* **GOAL OF THE EXERCISE**
Write out once more the lines running from the top of the entries below to the line with "Core 0: PL waits", both ends included.

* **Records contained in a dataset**

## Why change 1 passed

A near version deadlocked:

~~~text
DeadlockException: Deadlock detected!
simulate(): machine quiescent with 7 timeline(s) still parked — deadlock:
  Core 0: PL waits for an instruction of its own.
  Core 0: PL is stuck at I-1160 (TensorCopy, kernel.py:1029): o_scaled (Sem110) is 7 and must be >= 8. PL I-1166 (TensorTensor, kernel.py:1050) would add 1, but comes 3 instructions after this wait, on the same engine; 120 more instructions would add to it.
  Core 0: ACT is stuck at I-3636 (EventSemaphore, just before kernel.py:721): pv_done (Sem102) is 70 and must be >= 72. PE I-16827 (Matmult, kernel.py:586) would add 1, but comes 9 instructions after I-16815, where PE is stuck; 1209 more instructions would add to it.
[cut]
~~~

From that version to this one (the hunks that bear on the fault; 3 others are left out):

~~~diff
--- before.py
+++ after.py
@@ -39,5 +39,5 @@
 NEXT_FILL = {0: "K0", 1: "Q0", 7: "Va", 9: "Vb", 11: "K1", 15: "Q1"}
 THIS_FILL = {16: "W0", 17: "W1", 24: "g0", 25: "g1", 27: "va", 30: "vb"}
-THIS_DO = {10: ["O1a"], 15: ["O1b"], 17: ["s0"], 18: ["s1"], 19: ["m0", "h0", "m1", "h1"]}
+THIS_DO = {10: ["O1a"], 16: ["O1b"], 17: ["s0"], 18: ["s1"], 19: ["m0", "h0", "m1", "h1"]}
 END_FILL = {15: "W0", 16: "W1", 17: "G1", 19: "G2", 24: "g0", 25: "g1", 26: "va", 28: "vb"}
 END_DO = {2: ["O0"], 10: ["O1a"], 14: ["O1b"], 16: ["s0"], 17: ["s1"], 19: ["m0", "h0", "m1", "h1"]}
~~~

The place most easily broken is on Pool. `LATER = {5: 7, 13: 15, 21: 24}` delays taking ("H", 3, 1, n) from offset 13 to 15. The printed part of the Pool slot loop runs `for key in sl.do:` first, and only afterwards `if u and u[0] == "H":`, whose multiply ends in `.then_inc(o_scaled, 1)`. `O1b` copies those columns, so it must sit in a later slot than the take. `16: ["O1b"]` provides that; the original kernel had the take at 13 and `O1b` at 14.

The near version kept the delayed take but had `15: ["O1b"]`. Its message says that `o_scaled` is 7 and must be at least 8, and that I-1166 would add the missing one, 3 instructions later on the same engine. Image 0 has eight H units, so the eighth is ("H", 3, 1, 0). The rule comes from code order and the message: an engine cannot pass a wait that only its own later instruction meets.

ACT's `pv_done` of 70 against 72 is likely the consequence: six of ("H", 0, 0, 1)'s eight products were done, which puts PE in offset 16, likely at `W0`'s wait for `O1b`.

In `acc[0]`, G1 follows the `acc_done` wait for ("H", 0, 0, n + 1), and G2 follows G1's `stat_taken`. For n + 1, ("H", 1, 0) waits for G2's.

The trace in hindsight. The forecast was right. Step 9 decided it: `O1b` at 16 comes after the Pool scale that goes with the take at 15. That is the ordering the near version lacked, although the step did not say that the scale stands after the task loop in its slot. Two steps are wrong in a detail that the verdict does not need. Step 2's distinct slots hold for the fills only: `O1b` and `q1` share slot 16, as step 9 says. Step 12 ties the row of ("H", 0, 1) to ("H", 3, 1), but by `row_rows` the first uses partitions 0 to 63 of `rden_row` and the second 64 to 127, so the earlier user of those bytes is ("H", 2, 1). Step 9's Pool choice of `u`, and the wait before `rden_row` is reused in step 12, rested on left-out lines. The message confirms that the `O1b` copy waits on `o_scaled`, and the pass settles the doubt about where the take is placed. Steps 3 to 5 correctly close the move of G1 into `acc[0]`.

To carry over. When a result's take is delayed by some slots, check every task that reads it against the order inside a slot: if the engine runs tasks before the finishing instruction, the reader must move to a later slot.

* **TASK SOLUTION**
## Why change 1 passed

A near version deadlocked:

~~~text
DeadlockException: Deadlock detected!
simulate(): machine quiescent with 7 timeline(s) still parked — deadlock:
  Core 0: PL waits for an instruction of its own.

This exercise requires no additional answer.